Part of a series on building production-grade AI systems. This post covers the setup that happened before a single line of RAG logic was written — the tooling, structure, and engineering discipline that everything else in this series builds on.
It's tempting to think production-readiness is something you bolt on at the end — add monitoring, write some tests, containerize it, ship it. In practice, most of what makes a system production-grade or not is decided before the first feature is built. Reproducible environments, enforced typing, centralized configuration, and a project structure with real boundaries either exist from commit one, or they get retrofitted under pressure later, badly.
This post is about the decisions we made before writing any application code — and just as importantly, the tools we deliberately didn't add yet.
Reproducibility starts at dependency management
The first decision was uv over pip, and pyproject.toml as the single source of truth instead of requirements.txt. This isn't a style preference — it's the difference between "I can reinstall this exact environment on any machine" and "it works on my laptop." uv.lock pins the full dependency graph, not just top-level packages, which means dev, staging, and whoever picks this project up in six months are running identical resolved versions, not whatever pip happened to resolve on the day they ran install.

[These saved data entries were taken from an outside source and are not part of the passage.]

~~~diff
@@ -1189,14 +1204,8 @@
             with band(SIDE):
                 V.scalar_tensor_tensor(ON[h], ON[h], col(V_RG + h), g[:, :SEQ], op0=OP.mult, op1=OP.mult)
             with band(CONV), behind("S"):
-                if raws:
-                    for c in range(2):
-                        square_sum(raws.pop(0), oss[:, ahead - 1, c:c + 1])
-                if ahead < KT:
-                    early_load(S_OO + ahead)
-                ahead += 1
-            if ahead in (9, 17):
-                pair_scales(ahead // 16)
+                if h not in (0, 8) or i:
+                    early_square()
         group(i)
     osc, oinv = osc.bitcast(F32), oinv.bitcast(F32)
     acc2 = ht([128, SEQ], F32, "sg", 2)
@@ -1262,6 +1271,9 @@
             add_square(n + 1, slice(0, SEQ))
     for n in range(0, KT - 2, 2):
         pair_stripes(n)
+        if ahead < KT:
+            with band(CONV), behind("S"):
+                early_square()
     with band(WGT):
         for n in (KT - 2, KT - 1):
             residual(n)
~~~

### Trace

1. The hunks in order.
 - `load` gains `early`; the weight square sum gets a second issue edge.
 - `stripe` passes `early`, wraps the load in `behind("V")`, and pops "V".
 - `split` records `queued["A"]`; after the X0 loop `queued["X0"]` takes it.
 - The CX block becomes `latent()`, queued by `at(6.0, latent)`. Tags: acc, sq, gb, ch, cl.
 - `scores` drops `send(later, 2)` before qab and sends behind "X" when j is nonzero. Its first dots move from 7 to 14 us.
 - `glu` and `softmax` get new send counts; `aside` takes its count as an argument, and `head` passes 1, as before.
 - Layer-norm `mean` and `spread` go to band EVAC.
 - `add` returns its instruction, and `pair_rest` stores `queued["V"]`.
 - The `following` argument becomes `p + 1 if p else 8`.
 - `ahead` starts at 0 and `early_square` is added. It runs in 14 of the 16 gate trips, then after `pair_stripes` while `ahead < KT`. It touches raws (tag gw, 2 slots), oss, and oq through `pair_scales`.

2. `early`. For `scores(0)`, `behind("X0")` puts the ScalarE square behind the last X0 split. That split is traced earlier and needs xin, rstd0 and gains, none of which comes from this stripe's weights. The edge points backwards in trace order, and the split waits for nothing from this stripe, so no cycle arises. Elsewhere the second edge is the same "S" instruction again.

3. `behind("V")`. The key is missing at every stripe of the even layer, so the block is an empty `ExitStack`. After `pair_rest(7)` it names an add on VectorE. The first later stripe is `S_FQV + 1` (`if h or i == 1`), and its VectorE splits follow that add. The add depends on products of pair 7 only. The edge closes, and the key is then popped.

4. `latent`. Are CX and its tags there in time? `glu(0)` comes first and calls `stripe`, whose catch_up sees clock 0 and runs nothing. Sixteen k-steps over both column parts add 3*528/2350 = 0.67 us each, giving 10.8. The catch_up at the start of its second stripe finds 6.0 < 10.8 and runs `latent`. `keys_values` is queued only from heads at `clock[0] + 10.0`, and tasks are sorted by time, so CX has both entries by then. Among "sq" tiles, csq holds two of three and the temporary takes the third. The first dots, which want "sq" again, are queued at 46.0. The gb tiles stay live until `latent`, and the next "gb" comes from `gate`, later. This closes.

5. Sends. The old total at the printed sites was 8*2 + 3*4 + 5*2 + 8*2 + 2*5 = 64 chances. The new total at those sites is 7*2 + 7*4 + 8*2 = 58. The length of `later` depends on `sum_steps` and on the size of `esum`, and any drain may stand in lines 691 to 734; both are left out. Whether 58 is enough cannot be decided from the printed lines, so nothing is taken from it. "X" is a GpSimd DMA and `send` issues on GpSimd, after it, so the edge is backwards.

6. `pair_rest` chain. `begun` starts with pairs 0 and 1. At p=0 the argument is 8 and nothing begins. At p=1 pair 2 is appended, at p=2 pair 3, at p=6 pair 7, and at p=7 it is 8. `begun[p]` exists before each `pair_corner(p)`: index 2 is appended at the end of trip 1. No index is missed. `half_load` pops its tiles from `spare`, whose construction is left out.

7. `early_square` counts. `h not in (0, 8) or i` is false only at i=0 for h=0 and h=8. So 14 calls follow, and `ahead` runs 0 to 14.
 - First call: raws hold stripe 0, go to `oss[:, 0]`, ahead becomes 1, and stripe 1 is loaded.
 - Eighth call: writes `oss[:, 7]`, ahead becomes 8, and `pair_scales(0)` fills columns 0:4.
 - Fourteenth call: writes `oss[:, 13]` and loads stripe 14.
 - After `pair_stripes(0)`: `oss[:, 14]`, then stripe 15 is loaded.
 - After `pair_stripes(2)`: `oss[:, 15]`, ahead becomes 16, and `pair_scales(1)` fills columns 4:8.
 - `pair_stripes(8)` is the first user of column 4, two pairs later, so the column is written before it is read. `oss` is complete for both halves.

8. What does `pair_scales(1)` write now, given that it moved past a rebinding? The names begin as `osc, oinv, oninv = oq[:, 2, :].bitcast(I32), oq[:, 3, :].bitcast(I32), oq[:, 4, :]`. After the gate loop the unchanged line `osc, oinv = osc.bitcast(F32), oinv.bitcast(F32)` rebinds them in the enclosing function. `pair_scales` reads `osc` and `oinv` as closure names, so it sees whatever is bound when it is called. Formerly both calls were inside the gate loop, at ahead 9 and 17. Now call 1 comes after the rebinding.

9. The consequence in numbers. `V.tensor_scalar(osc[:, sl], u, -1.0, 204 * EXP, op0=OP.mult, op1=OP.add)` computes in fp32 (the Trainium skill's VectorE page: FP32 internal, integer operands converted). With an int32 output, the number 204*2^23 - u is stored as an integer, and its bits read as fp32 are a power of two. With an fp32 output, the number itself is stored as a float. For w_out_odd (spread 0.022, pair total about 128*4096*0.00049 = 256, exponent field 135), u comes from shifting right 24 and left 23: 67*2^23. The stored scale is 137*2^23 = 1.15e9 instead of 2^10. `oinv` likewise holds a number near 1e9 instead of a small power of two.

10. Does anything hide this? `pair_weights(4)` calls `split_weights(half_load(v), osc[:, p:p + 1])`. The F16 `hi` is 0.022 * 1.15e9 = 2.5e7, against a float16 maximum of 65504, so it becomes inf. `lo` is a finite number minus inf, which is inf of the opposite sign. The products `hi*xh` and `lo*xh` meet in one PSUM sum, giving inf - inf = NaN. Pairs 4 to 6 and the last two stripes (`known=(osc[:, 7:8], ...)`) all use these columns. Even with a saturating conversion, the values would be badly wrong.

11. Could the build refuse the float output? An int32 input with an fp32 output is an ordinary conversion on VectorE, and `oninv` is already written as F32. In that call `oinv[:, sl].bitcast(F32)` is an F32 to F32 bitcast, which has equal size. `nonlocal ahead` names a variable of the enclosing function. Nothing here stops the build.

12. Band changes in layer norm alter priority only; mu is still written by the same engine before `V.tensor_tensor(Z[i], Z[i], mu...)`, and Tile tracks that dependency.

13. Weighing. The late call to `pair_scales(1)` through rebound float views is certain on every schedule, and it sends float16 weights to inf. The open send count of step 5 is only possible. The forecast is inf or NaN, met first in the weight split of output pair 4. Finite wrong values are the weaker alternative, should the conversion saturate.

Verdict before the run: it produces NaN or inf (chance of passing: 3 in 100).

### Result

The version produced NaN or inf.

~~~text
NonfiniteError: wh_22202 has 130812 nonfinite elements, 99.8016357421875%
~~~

For an AI system specifically, this matters more than it does for a typical web app: embedding models, vector clients, and LLM SDKs change behavior across minor versions constantly. An unpinned environment doesn't just risk "it broke" — it risks silently different embeddings or API behavior between two runs that were supposed to be identical.
Code quality enforced before there's code to review
Three tools, doing three distinct jobs, all wired in from the start:
- Ruff — linting and formatting in one tool, replacing what used to be a black + isort + flake8 stack. One config, one fast pass, no tool-conflict edge cases.

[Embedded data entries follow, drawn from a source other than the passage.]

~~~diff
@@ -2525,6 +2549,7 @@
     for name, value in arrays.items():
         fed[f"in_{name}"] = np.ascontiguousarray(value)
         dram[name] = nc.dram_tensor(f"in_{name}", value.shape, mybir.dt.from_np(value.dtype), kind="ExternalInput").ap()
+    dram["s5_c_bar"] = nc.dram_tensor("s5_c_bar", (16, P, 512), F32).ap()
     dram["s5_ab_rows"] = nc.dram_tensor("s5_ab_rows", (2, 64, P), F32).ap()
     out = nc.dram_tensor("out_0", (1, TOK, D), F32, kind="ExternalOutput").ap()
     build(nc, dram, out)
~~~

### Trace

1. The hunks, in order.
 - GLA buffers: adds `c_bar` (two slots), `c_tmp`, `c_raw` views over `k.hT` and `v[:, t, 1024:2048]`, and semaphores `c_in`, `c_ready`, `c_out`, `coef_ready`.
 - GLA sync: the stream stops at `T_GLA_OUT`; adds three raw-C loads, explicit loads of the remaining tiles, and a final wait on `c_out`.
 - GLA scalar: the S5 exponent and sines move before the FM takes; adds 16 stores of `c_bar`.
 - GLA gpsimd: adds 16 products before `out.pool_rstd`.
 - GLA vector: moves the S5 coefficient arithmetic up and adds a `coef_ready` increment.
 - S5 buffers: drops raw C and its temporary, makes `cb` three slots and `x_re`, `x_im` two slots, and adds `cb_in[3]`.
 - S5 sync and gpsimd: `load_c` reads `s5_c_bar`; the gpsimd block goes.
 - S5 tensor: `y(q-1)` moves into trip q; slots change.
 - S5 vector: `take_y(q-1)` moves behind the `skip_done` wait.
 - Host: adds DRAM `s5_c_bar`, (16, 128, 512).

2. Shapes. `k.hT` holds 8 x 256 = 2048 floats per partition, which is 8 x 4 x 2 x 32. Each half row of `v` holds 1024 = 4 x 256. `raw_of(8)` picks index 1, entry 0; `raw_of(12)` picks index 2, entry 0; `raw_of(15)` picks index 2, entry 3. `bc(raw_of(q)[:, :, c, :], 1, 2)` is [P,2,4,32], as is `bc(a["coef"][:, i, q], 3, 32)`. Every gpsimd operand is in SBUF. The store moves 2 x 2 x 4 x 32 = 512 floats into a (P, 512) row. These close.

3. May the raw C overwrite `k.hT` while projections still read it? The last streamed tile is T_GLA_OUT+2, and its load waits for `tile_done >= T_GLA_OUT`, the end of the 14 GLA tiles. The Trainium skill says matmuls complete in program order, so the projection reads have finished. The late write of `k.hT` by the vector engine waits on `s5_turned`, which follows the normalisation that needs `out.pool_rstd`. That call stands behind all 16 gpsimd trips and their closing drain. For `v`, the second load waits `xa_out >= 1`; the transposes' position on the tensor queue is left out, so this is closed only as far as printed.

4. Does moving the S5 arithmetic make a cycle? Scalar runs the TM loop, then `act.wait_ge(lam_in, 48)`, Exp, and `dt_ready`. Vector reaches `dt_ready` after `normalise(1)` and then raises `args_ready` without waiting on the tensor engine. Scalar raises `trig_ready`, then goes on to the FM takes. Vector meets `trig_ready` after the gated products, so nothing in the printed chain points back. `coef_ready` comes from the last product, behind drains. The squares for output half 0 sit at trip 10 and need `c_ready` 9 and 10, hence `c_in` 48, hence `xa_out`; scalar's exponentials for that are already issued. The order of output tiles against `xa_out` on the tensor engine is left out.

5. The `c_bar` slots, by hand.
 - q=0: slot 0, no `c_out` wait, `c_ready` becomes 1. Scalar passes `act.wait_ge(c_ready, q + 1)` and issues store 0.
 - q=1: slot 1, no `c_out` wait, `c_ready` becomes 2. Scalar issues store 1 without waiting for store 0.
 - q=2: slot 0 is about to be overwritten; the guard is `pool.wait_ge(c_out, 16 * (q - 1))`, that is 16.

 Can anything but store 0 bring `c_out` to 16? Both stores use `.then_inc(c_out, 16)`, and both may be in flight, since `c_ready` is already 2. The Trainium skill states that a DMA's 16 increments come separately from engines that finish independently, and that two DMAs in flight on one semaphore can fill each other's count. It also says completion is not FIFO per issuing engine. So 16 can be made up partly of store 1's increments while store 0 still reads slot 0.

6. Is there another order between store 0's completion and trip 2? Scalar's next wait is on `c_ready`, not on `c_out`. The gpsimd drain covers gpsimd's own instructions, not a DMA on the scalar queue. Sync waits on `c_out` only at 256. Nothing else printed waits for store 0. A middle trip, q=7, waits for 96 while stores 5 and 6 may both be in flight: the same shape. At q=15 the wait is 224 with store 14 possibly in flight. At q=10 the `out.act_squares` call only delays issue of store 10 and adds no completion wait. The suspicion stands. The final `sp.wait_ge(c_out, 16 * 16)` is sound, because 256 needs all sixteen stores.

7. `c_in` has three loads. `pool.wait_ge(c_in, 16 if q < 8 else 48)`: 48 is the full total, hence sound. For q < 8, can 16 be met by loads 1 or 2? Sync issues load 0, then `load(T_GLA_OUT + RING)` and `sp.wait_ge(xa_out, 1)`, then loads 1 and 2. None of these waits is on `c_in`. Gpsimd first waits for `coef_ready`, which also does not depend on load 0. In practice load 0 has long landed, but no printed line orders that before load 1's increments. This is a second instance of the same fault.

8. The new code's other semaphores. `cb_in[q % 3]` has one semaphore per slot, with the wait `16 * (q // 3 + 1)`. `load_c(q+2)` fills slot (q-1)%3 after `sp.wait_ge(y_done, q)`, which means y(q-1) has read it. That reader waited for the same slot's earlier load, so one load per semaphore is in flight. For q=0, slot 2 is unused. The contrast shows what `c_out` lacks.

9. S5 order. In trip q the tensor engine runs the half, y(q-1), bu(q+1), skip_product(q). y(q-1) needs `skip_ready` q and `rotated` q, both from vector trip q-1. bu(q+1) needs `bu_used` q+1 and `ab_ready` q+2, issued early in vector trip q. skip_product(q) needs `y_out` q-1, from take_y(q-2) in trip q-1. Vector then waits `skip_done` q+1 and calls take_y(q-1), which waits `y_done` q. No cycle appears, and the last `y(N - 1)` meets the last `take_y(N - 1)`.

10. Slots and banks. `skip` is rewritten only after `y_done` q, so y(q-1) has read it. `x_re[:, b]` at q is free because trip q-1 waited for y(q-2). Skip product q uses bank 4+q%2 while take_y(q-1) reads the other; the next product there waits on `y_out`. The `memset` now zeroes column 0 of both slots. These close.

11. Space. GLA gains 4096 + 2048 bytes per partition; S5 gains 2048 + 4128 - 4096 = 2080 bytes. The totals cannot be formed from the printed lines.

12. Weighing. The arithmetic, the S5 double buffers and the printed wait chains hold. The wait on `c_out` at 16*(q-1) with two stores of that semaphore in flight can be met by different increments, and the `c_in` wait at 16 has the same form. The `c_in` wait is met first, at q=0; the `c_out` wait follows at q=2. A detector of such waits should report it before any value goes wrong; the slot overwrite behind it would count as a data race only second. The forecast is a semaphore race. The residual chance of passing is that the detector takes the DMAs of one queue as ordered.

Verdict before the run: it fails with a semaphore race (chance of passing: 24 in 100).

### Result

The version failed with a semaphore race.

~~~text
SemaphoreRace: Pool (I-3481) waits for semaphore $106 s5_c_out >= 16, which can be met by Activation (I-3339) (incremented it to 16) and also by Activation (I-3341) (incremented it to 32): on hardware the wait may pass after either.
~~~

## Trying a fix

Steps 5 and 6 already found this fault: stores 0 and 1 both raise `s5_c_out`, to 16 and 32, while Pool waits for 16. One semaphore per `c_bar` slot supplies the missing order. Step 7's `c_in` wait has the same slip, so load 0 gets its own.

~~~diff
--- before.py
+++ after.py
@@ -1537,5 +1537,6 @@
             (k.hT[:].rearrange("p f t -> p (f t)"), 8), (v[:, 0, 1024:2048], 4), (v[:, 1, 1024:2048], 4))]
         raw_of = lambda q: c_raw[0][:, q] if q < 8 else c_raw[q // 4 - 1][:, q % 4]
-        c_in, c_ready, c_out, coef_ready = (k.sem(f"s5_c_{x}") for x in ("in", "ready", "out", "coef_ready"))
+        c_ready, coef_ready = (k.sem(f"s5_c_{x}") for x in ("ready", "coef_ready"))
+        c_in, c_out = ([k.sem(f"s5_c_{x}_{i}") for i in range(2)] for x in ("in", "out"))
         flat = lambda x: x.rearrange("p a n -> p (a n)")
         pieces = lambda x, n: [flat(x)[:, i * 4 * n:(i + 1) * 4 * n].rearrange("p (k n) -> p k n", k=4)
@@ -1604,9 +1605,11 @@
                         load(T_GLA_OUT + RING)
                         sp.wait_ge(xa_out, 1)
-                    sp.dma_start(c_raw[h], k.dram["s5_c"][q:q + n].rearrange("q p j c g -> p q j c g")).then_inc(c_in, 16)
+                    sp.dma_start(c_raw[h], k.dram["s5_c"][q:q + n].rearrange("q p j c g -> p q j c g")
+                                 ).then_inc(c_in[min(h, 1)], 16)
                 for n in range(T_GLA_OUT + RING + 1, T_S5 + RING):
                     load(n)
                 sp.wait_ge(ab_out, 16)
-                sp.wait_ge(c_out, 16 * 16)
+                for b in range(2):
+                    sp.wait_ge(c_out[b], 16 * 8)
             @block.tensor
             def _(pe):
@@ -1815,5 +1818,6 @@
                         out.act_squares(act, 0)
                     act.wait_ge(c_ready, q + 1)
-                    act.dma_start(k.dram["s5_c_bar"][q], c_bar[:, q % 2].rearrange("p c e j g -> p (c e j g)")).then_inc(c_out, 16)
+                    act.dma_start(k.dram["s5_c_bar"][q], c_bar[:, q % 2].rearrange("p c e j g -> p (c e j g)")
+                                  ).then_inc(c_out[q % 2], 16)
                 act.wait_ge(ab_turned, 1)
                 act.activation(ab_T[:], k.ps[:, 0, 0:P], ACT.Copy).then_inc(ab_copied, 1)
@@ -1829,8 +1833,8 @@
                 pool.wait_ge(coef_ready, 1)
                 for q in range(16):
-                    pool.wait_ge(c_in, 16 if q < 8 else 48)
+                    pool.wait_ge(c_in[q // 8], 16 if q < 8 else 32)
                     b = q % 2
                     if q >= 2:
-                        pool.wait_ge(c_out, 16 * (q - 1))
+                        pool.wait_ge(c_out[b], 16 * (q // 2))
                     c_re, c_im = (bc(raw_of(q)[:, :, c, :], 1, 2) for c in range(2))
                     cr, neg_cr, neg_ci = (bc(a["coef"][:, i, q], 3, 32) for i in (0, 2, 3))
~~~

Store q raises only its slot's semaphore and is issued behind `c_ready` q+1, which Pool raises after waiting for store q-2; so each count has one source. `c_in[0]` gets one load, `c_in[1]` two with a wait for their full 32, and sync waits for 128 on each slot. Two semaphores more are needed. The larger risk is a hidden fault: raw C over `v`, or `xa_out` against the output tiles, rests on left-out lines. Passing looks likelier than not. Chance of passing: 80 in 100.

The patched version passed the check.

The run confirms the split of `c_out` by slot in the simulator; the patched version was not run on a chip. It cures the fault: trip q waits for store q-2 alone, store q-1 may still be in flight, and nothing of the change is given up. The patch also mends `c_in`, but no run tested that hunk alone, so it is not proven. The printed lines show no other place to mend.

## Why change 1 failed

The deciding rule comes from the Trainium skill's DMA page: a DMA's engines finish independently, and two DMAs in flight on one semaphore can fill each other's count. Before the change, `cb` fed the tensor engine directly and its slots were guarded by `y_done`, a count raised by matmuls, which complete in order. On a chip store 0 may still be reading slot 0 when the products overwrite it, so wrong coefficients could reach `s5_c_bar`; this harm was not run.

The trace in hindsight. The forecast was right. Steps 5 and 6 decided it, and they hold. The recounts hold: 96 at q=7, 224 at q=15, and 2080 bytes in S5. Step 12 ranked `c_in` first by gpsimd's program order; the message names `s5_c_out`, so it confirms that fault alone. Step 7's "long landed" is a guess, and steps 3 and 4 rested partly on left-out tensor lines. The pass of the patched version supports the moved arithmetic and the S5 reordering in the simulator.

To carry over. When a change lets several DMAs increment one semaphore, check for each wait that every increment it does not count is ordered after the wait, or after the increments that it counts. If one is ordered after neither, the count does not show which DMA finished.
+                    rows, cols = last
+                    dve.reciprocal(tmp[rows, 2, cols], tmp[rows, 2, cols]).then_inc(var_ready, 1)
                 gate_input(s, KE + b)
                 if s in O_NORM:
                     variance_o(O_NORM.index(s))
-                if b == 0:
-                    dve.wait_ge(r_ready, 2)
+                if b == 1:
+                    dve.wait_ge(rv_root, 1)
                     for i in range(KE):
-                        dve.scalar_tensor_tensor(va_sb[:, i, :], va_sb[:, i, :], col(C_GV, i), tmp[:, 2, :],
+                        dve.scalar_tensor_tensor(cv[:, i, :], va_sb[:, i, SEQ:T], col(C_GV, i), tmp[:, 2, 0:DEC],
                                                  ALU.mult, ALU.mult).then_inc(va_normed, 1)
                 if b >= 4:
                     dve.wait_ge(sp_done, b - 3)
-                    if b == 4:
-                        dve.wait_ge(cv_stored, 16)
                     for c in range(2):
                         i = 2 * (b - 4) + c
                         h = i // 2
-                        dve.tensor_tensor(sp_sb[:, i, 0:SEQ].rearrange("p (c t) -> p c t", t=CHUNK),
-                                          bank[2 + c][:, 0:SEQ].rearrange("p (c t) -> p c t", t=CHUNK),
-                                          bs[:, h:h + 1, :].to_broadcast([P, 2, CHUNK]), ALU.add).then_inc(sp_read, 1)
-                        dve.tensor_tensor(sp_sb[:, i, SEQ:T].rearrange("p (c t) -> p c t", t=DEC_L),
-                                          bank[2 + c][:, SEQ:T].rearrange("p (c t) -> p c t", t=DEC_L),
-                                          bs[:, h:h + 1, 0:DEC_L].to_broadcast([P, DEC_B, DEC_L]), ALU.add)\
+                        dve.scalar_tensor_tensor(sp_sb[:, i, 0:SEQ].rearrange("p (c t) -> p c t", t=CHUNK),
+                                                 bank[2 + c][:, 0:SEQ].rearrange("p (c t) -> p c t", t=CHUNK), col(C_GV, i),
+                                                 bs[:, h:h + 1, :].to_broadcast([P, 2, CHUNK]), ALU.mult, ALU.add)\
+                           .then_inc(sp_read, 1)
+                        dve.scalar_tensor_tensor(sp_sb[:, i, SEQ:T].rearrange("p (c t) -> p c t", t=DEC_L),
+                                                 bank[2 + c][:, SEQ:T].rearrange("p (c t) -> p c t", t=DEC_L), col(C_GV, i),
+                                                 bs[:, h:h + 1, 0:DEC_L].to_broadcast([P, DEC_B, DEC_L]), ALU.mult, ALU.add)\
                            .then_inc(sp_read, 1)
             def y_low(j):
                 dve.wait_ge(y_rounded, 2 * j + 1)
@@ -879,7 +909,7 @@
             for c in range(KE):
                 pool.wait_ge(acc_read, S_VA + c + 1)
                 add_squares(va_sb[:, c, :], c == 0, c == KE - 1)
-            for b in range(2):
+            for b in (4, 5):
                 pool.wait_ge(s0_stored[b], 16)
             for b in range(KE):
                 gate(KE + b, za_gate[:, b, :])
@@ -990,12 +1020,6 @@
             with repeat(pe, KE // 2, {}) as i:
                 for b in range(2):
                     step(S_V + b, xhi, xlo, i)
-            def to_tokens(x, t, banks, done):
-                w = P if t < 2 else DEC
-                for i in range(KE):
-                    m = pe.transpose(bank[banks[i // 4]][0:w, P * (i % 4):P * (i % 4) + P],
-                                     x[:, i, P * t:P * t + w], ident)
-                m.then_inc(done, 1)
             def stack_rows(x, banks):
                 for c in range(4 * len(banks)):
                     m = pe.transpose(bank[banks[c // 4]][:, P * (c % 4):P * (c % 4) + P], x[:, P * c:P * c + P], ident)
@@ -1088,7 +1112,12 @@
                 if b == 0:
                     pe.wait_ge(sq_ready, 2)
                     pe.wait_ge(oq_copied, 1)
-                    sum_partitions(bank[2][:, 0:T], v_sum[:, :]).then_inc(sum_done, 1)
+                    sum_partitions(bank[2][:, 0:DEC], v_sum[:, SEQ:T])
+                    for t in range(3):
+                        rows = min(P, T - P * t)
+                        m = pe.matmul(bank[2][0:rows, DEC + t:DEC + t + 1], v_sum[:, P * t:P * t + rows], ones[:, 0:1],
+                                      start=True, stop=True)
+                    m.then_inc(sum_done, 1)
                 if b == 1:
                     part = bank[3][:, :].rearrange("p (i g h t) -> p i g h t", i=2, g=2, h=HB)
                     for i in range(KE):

- BasedPyright — strict static type checking. This is the one that pays for itself specifically in AI pipelines: a misconfigured type flowing through a chunking → embedding → storage pipeline doesn't fail loudly at the point of the mistake, it fails silently three layers downstream, or doesn't fail at all and just produces subtly wrong vectors. Strict typing catches the shape mismatch at the function boundary, before it ever runs.
- pre-commit — moves the quality gate to commit time, not CI time. The feedback loop for "this violates our standards" is measured in seconds locally, not minutes in a CI queue after the fact.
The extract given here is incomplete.